D’en haut, j’observais la Terre et tel le grand Zeus d’Homère je laissais
descendre mon regard vers le pays des Thrace riches en chevaux, tantôt vers
celui des Mysiens et un instant après, à mon gré, vers l’Hellade, la Perse
et l’Inde. Toutes ces choses m’emplissaient d’un plaisir constamment renouvelé » (2).
Arrivé
sur le satellite naturel de la Terre, Ménippe de Gadara y rencontra le philosophe
Empédocle. Lucien imagina cyniquement que ce-dernier avait été projeté sur la
Lune quand il s’était jeté dans le cratère de l’Etna pour se suicider. Afin d’amplifier
l’effet comique de son invention littéraire, il raconta qu’Empédocle était
noirci par les cendres (3). Ensuite,
Ménippe de Gadara, rencontra Zeus lui-même : « Alors Zeus, vraiment terrible, me fixa d’un regard perçant et
titanesque, et me dit : « Qui es-tu toi ? Et d’où viens-tu parmi les
hommes ? Où est donc ta cité ? Et qui sont tes parents ? » Quand
j’entendis ces paroles, je faillis mourir de peur. Pourtant, je demeurai
debout, bouche bée, frappé par le tonnerre de sa grande voix. Je finis par
reprendre mes esprits et fis un récit clair et complet en remontant au début.

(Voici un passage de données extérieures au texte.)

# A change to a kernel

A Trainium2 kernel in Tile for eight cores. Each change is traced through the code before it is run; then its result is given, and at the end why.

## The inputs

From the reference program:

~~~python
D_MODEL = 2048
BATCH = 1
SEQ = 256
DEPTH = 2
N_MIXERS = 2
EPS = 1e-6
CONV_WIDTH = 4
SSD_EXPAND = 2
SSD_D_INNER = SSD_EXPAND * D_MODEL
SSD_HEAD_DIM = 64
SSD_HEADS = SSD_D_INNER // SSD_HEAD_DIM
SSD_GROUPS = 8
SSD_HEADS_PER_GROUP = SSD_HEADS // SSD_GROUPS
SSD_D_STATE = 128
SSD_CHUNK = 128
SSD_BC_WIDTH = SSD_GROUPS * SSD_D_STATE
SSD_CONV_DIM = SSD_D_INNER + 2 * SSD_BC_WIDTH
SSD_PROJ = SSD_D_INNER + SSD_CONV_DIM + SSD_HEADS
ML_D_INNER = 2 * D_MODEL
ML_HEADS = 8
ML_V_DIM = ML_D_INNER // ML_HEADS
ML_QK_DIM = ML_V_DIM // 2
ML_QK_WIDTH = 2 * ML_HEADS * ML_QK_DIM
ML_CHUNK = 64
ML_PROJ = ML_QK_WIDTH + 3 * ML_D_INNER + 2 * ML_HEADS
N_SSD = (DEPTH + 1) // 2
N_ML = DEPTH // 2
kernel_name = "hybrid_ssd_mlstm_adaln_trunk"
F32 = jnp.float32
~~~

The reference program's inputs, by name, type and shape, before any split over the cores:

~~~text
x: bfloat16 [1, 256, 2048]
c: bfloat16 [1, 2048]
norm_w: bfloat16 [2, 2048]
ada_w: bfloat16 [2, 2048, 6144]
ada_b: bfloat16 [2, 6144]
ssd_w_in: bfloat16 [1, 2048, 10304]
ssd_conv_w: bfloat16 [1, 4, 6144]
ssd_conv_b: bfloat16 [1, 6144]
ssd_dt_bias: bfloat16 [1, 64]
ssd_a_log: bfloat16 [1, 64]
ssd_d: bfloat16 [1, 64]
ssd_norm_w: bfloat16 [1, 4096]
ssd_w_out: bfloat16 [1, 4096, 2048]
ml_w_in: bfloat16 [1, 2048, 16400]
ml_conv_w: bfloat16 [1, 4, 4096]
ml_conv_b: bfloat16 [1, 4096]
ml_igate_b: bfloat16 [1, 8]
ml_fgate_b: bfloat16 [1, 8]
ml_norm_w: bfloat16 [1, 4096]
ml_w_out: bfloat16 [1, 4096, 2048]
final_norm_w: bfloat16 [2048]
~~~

[…] Zeus sourit, défronça un peu les sourcils et déclara : « Que peut-on
dire d’Otos et d’Ephialte (4), quand
même un Ménippe a eu l’audace de monter au ciel ? Eh bien ! A présent nous
t’invitons à dîner. Mais demain, reprit-il, nous traiterons des questions qui
t’amènent, puis nous te renverrons ». […] Il me demanda « Dis-moi,
Ménippe, quelle est l’opinion des hommes à mon sujet ? – Que voudrais-tu
qu’elle soit, ô maître, sinon la plus conforme à la piété ? Ils pensent que tu
es le roi de tous les dieux. – Tu te moques, dit-il. Je connais parfaitement
leur goût de la nouveauté, même si tu n’en souffles mot. Il fut un temps jadis
où ils me considéraient comme un prophète et un médecin et où j’étais en somme
tout pour eux […]. Mais depuis qu’à Delphes Apollon a établi son oracle et
Asclépios son hôpital à Pergame, depuis que s’est fondé en Thrace le sanctuaire
de Bendis, en Egypte celui d’Anubis et à Ephèse celui d’Artémis, c’est là que
tout le monde accourt et qu’on célèbre des panégyries, qu’on procède à des
hécatombes et qu’on offre des briques d’or. Moi, on me considère comme dépassé
et bien assez honoré si tous les quatre ans on m’offre un sacrifice à Olympie.
C’est pourquoi tu peux constater que mes autels sont plus froids que les lois
de Platon et les syllogismes de Chrysippe » (5).
Zeus fit ensuite écouter au
philosophe quelques prières venues de la Terre : « Tout en devisant ainsi, nous arrivâmes à
l’endroit où Zeus devait siéger pour écouter les prières. Il y avait une rangée
de lucarnes semblables à des orifices de puits, munies de couvercles. Auprès de
chacune était placé un trône d’or. Zeus s’assit auprès de la première lucarne,
il enleva le couvercle et accorda son attention à ceux qui priaient. On
adressait de partout sur la Terre des prières diverses et variées. Je m’étais
penché moi aussi pour écouter les prières en même temps que lui. Elles
donnaient à peu près ceci :
« Ô Zeus, puissé-je devenir roi !
Ô Zeus, fais pousser mes oignons et mes aulx !
Ô Zeus, faites que mon père meure bientôt ! »
On disait encore :
« Puissé-je hériter de ma femme !
Puissent mes machinations contre mon frère ne pas être surprises !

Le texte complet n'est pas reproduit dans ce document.